Before having an apartment and being able to cook for myself, I had to rely on the options in the dining halls, which can be limiting. Sometimes I wanted to have salad, but the ingredients at the salad bar looked dried out or gross, so I’d either skip the vegetables or find another way to incorporate them into my dinner.

Having this flexibility is good. Constantly scrutinizing what we are eating and punishing ourselves for not adhering to a strict diet is equally as unhealthy as binge eating and giving into every temptation. Many times we lack control over what we eat, such as when on a meal plan, and it is okay to recognize this challenge and the defeat it sometimes entails.

I think I lead a healthy lifestyle, but I only take pride in my body because I am being “healthy.” Despite claiming to not be “obsessive,” I still pay enough attention to what I’m eating to tie it to my self-worth. If I realize I skipped out on my fruits and veggies one day, even if it wasn’t in my control, I go to bed with a guilty conscience and an extra weight in my stomach.

So how does one develop a healthy mindset towards eating? Is there even one?

Reflecting on this question, I can’t help but think of this time I was studying with a friend. She announced that once she finished writing a paragraph, she would eat her apple. 

“An apple?” I exclaimed, “What about chocolate or something?”

“But what does that say about your relationship with sweet treats?” she retorted.

In the moment, I understood what she was trying to say: we shouldn’t view sugary snacks as something to earn. It’s a slippery slope to fall down, and I’ll admit I’m still clawing my own way out of that rabbit hole.

My initial opposition, however, came from the fact that she was withholding food — nutritious food — from herself. Maybe we shouldn’t see food as something to earn. You should still have dinner regardless of how productive you were today. Your body needs fuel to function. If I’m hungry while I am studying, I eat, because I focus better when I’m not distracted by my stomach caving in on itself. 

I later asked my friend about the apple incident, and she explained that the reward wasn’t the apple but the study break that eating naturally entailed. Unwittingly, I realized, I use the same strategy sometimes. The other day while I was studying for midterms, I told myself I would take my lunch break after 30 more minutes. 

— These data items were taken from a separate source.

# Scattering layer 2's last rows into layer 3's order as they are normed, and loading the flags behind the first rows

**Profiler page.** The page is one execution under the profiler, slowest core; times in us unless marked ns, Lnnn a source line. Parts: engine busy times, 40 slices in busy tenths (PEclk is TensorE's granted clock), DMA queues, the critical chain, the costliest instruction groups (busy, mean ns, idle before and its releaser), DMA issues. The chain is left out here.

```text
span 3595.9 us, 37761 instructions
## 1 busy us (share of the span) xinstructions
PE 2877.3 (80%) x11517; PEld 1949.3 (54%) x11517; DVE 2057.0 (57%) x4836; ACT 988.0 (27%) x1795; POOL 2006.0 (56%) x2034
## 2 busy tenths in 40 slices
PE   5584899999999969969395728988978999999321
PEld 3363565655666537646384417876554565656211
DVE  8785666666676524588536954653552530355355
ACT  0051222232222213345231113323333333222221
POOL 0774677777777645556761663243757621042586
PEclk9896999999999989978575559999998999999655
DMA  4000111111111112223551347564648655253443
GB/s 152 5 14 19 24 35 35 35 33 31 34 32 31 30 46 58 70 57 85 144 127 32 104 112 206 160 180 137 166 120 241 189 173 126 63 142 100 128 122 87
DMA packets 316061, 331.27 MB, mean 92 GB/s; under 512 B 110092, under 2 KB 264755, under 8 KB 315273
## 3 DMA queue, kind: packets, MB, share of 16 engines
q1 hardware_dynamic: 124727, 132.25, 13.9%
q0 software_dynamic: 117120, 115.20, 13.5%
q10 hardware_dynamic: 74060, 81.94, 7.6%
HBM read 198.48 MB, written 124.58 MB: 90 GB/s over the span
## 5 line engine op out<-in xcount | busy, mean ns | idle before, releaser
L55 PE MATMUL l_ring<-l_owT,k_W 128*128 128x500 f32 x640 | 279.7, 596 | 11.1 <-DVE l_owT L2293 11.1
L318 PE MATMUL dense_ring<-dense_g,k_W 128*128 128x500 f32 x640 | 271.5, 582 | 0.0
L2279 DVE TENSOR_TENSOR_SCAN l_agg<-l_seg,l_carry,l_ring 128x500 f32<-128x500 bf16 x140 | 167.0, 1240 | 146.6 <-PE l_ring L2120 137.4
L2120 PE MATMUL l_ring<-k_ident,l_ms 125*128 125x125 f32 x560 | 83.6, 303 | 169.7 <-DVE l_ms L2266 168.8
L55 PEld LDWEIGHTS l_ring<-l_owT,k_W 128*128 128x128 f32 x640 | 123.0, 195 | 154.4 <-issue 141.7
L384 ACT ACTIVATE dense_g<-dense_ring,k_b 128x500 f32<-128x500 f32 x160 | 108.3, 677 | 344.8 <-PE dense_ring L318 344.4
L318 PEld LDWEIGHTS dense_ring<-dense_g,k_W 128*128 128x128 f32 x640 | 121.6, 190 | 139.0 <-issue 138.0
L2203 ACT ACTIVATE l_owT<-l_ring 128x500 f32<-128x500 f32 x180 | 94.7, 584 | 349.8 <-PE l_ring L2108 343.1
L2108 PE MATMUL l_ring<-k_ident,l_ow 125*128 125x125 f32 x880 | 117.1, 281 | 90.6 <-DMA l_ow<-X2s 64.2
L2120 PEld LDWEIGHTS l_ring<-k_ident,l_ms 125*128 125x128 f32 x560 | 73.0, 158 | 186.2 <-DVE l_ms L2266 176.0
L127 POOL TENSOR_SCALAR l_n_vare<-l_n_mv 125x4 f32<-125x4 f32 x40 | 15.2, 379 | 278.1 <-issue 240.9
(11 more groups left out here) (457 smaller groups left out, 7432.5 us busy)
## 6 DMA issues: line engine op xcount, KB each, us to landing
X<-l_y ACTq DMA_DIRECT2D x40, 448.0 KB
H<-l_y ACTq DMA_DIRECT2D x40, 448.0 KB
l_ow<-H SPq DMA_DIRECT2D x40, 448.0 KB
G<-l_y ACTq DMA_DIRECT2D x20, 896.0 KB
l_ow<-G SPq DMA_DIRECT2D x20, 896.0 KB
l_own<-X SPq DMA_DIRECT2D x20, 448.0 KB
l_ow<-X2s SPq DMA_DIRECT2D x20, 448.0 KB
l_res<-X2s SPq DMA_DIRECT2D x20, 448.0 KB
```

When I interviewed this friend, what stood out to me was her emphasis on intentionality. She explained that she attempts to associate her self-worth with how much control she has over eating. She eats a sweet treat because she wants it, not because the opportunity arises.

Pay attention to what you eat, not to calculate how many calories it contains, but to enjoy how it tastes. Too often I am shoveling food into my mouth before class without a second thought. Especially when I’m trying new food or recipes, I often only analyze the first few bites to figure out if I like it or not, and then I will devour the rest without savoring and enjoying it.

Apart from the sensorial aspect of tasting food, this enjoyment might also come from knowing that the meal you had was filling and balanced, or what company you ate it from, or the process of creating it. After I’ve eaten a hearty, home-cooked, balanced meal, I am satisfied in more ways than one. Happiness is a complex emotion, and it can be fed by many thoughts.